Es fundamental que el Ministerio de Cultura no solo se concentre en los procesos técnicos, sino que se asegure de que las decisiones que toma estén fundamentadas en un diálogo constante y respetuoso con las comunidades. Solo de esta manera se podrá garantizar que el patrimonio cultural no sea una construcción artificial, sino un verdadero reflejo de la historia y el alma de las personas que lo han preservado.

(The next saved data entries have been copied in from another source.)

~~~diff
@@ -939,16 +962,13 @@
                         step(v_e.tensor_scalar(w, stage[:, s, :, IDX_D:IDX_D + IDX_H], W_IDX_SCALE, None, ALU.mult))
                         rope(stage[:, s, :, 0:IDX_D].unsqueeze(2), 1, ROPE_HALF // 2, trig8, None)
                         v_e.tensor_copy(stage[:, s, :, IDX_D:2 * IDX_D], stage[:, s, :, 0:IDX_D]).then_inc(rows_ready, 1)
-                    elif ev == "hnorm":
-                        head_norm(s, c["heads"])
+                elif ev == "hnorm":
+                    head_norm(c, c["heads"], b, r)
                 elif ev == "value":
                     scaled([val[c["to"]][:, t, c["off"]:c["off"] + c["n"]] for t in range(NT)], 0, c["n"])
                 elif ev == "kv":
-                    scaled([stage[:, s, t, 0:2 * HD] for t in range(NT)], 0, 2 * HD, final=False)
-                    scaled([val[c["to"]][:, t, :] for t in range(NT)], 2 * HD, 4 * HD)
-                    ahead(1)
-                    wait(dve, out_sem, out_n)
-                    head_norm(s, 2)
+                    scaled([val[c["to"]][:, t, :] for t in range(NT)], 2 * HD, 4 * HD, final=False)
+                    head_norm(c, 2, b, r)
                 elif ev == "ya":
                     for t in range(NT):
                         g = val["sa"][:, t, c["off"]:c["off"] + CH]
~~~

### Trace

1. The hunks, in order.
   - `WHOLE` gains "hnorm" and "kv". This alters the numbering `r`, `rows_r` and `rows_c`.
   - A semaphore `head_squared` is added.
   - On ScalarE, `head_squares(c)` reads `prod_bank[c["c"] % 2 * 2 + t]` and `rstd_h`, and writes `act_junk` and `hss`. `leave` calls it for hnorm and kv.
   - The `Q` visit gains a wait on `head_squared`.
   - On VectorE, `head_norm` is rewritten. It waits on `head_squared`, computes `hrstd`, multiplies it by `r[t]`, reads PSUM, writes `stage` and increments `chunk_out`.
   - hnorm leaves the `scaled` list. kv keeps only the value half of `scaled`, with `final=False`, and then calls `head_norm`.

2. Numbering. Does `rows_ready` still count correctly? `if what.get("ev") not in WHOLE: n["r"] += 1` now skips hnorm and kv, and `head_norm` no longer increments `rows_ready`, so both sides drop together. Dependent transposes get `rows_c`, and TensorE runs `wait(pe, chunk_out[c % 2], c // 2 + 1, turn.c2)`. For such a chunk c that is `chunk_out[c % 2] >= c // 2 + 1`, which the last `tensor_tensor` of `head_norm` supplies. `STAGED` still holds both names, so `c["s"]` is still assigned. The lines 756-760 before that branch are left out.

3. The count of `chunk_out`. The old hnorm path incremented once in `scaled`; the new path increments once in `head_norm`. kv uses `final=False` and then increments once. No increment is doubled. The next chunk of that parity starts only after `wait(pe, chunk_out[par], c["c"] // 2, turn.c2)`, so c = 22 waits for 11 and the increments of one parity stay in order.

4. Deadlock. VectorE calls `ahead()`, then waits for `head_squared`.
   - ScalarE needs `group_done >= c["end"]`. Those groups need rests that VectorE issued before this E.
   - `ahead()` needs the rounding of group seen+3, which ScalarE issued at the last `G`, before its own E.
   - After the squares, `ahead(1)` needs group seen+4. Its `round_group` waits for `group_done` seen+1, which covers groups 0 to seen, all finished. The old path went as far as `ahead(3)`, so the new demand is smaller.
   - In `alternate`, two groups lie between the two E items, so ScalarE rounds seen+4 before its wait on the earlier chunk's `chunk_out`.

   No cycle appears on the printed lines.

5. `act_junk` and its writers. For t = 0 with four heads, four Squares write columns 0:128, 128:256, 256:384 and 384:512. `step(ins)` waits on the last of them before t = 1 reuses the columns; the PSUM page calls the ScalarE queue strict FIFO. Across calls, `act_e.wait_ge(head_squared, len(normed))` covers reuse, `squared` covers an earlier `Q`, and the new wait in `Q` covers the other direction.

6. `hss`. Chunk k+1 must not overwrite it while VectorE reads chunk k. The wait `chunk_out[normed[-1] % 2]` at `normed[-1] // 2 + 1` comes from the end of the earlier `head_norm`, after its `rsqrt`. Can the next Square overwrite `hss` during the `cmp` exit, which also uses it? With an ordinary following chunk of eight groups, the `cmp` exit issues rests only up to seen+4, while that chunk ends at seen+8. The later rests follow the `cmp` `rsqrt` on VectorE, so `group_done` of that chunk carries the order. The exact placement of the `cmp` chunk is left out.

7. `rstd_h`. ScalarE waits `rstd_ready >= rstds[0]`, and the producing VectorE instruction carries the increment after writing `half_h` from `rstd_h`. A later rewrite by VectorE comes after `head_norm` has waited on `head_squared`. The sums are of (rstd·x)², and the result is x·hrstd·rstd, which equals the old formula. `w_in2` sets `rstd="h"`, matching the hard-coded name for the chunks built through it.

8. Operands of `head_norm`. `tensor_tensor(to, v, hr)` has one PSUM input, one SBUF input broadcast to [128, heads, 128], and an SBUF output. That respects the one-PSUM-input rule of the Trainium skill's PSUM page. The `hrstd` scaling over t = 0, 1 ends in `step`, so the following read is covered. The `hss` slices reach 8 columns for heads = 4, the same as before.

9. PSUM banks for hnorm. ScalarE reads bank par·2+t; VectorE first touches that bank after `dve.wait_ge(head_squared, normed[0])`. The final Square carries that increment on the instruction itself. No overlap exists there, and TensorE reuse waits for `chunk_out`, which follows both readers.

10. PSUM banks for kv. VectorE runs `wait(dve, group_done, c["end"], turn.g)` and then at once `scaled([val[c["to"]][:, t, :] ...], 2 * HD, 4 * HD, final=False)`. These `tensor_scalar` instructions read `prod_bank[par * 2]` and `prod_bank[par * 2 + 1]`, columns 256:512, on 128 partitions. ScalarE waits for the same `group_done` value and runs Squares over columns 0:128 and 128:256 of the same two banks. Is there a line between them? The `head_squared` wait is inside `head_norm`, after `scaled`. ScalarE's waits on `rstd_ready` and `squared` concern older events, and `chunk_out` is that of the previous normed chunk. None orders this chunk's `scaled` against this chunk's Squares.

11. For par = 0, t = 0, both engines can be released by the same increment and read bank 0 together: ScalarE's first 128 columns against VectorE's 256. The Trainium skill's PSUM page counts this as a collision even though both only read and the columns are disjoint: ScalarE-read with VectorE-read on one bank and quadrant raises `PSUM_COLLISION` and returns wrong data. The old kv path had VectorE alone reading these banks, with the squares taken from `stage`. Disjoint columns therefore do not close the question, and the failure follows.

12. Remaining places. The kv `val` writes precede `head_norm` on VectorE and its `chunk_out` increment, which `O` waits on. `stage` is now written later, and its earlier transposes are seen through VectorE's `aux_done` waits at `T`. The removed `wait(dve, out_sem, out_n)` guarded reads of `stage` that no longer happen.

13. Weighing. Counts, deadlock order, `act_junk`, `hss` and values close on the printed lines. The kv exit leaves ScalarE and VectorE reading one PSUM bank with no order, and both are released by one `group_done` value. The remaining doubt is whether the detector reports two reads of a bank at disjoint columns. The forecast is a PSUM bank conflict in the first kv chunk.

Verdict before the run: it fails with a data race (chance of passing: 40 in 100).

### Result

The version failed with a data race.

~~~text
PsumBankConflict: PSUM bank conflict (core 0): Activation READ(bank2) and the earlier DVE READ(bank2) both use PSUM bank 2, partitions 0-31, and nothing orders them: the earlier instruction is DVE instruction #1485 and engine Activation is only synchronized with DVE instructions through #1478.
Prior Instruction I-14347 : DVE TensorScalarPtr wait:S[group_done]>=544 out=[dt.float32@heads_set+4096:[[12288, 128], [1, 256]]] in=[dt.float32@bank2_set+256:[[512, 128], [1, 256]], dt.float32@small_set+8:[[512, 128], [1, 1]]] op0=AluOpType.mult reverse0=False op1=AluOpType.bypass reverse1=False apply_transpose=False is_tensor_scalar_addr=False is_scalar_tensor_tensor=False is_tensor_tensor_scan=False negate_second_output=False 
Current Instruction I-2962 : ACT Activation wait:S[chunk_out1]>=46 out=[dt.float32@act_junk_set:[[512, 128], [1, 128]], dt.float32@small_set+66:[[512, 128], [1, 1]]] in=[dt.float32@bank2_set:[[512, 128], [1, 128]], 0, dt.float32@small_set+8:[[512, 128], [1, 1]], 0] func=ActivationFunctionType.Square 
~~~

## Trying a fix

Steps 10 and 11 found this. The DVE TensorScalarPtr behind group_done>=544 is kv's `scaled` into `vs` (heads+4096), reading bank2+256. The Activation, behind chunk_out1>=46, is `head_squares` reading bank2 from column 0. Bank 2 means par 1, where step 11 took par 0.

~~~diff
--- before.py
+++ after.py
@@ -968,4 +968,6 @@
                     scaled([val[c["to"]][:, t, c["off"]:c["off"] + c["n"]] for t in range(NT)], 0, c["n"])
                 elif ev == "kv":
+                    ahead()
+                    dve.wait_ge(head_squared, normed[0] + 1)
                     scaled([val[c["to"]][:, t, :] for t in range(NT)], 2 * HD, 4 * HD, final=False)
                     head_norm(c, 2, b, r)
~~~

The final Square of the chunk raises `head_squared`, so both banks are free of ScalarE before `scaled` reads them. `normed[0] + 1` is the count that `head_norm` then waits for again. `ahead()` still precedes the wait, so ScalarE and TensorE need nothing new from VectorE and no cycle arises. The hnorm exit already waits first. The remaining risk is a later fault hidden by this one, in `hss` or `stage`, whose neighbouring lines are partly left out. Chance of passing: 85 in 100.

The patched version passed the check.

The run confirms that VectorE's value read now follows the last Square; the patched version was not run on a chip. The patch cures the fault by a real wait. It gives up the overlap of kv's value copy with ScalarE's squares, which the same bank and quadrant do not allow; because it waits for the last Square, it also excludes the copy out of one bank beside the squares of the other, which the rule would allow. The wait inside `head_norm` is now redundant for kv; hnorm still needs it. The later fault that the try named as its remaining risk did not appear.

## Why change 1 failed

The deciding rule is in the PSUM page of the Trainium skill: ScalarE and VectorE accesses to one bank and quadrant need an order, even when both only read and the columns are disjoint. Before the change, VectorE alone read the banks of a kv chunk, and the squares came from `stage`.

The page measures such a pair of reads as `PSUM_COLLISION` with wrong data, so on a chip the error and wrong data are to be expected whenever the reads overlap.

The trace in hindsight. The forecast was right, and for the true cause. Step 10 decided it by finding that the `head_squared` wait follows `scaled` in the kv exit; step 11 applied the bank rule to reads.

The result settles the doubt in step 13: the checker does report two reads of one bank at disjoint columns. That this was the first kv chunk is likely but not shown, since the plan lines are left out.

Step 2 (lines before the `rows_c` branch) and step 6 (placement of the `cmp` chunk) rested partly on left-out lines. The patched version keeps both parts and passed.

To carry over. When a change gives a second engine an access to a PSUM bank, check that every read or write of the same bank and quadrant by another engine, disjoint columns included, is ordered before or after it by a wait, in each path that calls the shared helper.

Para concluir, no puedo dejar de expresar mi frustración con este proceso. Si el objetivo real es proteger el patrimonio cultural de los pueblos originarios de Moquegua, este tipo de prácticas, que parecen más superficiales que auténticas, no son la respuesta. La verdadera preservación cultural no se logra con una firma apresurada o con un trabajo de campo poco riguroso. Se logra a través de la colaboración genuina, el respeto a la historia y sobre todo, con una profunda ética profesional que valore la diversidad y la autenticidad de cada comunidad. Sin esto, la preservación cultural no será más que una fachada que solo engorda los expedientes, pero no aporta a la verdadera conservación de lo que realmente importa: las tradiciones de los pobladores.